Saviore dell’Adamello, 20 giugno 2004

Cari Apaches San Carlos,
“tutto è santo! Tutto è santo! Tutto è santo! Non c’è niente di naturale nella natura ragazzo mio! Tientilo bene in mente. Quando la natura ti sembrerà naturale, tutto sarà finito e comincerà qualcos’altro, addio cielo, addio mare…”. Dal film “Medea” di Pierpaolo Pasolini.

Erano i primi giorni di aprile del 1995 ed eravamo a Strasburgo, in Francia, nel palazzo del Parlamento Europeo a consegnare al Presidente Klaus Hentsch una petizione, sottoscritta  da 6711 cittadini, che chiedeva l’istituzione di un grande Parco Europeo nelle Alpi Centrali.
Tutte le principali associazioni ambientaliste e del tempo libero della Valle Camonica vi avevano contribuito, sviluppando una battaglia che due anni prima aveva impedito l’asfaltatura di una parte del versante meridionale dell’Adamello.

L’Adamello è il maggior corpo glaciale delle Alpi Italiane, con una superficie di oltre 17 km. e numerose vette che superano i tremila metri: tra queste l’Adamello (3554 m.) e la Presanella (3556 m.).
La Valcamonica è il primo titolo della World Heritage List dell’UNESCO per l’Italia, con circa 400mila incisioni rupestri classificate, lungo un arco temporale di ottomila anni, dal Mesolitico fino all’invasione romana dell’anno 16 A.C.
Nostro riferimento ed organizzatore dell’iniziativa era Alexander Langer, co-presidente del Gruppo Parlamentare Verde. Conclusa la breve cerimonia con il Presidente Hentsch, venivamo invitati a partecipare all’incontro della Commissione per i diritti dei popoli, con una delegazione di Apaches San Carlos guidata da Ola Cassadore Davis.
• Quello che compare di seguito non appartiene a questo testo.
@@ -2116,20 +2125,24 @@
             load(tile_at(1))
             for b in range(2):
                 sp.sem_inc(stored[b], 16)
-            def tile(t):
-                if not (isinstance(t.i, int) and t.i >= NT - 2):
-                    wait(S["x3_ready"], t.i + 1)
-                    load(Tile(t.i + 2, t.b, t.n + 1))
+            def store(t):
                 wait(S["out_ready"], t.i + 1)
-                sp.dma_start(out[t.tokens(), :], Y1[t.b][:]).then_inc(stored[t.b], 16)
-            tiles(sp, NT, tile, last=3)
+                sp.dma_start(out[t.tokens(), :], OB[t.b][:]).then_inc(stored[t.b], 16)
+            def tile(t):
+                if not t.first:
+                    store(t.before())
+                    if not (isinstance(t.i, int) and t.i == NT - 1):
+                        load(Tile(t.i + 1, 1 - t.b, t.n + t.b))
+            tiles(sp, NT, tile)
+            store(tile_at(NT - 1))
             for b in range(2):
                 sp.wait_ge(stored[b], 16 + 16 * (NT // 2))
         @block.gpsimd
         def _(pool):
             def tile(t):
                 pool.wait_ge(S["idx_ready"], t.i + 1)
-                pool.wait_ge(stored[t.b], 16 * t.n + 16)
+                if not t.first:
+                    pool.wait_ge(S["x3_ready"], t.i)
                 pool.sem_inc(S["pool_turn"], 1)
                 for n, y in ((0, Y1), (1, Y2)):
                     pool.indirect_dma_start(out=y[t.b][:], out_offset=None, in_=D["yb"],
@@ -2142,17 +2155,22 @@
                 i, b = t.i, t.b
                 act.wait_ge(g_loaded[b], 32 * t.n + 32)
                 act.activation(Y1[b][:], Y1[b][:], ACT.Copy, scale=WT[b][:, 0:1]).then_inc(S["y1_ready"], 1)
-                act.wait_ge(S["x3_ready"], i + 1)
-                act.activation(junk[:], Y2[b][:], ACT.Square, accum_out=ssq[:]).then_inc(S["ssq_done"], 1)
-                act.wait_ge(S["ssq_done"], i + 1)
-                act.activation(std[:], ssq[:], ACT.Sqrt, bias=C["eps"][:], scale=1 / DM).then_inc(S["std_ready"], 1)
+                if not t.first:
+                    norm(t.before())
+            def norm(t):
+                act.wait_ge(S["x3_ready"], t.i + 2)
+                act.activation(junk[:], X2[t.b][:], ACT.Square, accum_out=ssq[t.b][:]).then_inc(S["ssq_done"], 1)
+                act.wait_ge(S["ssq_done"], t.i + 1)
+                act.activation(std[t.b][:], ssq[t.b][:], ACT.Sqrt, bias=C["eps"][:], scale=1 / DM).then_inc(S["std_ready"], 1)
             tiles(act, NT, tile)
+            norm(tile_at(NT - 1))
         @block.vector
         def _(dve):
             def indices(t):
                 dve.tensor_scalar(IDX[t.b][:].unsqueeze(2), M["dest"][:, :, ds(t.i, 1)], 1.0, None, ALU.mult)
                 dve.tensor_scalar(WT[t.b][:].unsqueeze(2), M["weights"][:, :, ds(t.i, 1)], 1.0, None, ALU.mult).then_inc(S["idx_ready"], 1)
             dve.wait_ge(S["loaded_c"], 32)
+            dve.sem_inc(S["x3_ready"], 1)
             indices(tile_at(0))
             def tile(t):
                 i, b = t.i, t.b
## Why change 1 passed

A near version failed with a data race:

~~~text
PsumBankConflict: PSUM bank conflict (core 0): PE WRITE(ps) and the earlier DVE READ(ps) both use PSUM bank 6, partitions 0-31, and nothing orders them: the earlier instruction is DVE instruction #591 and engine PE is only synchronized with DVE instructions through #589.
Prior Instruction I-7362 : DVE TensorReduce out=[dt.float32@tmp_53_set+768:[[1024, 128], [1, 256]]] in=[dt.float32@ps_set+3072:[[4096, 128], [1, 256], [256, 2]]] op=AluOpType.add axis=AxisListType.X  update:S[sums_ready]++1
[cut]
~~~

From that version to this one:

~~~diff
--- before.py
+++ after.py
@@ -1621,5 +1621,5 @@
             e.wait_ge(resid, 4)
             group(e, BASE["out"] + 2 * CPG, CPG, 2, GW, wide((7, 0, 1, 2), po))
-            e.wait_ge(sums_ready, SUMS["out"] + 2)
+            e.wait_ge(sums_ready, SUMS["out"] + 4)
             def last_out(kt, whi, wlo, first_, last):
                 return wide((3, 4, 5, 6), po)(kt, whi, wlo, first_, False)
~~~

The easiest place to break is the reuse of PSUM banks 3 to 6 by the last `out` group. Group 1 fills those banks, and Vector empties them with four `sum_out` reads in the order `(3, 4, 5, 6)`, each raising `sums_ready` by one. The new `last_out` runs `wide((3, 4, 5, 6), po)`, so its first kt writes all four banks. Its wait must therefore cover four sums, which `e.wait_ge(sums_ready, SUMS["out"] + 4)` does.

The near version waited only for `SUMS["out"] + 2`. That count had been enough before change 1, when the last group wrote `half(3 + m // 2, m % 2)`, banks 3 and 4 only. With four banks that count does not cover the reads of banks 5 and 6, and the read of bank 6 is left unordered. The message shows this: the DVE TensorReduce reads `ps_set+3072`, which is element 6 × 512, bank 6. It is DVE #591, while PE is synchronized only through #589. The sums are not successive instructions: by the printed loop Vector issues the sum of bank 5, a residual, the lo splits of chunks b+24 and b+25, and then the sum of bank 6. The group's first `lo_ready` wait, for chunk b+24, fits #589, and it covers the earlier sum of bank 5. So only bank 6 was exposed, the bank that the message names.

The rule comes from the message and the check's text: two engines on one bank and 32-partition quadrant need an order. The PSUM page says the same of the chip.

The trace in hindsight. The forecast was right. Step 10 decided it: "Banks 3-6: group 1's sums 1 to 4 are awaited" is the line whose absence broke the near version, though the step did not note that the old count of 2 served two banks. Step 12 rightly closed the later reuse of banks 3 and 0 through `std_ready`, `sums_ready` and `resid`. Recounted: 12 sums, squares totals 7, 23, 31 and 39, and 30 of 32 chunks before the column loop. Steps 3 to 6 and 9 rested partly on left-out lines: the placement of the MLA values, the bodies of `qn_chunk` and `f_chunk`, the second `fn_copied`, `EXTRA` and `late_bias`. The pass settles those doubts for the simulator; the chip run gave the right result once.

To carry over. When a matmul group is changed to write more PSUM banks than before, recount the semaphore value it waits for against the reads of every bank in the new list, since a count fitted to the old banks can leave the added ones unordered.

Il discorso di Ola ci colpì profondamente e quando fummo invitati a parlare, riuscimmo a pronunciare solo poche parole, ma che sentivamo salire dal cuore; chiedemmo agli Apaches di unirci in una lotta comune in difesa delle montagne. In quel momento, nulla conoscevamo delle Montagne Sacre e nemmeno immaginavamo cosa avrebbe comportato, per noi, nel tempo, il rapporto con la dimensione spirituale e le scienze tradizionali, nate dalla Grande Montagna Seduta (Monte Graham) e custodite, nel deserto di Sonora, dagli Apaches San Carlos. Nel mese di luglio del 1998 Ola Cassadore Davis e Michael Davis, accompagnati da Dwight Metzger di Tucson, erano in Italia per incontri con deputati al Parlamento; parteciparono, in Toscana, A Cecina, ad una manifestazione popolare, all’interno di una festa della gioventù europea anti-razzista. Anche qui il discorso di Ola procurò emozione ed entusiasmo; le sue parole sembravano provenire da un tempo ed uno spazio sconosciuti, ma suonavano, ugualmente, semplici, familiari e forti. Centinaia di persone la applaudirono a lungo. Passarono quasi una settimana a Saviore dell’Adamello prima di partire per Roma; avevamo programmato alcuni incontri con reduci della 54° Brigata Garibaldi, una formazione partigiana che aveva operato in Alta Valcamonica, negli anni della seconda guerra mondiale.
Fu molto commovente la visita al piccolo cimitero di Case di Viso dove sono sepolti cinque ragazzi uccisi dai nazi-fascisti nel 1944 e l’omaggio che Ola e Michael vollero tributare al loro ricordo.
Un evento memorabile di quei giorni è stata l’accoglienza alla delegazione Apache, organizzata dalla parrocchia di Saviore, l’intera comunità si riunì in chiesa, erano presenti le autorità civili di Saviore e di altri comuni vicini, un’orchestra di giovani musicisti olandesi, l’Adamello Ensemble, suonò.
Il parroco, padre Ambrogio, invitò Ola vicino all’altare e le chiese di parlare. Lei parlò a lungo, raccontò un po’ della sua vita e chiese, con rispetto, ma con forte determinazione, perché il Vaticano partecipasse alla profanazione del Monte Graham.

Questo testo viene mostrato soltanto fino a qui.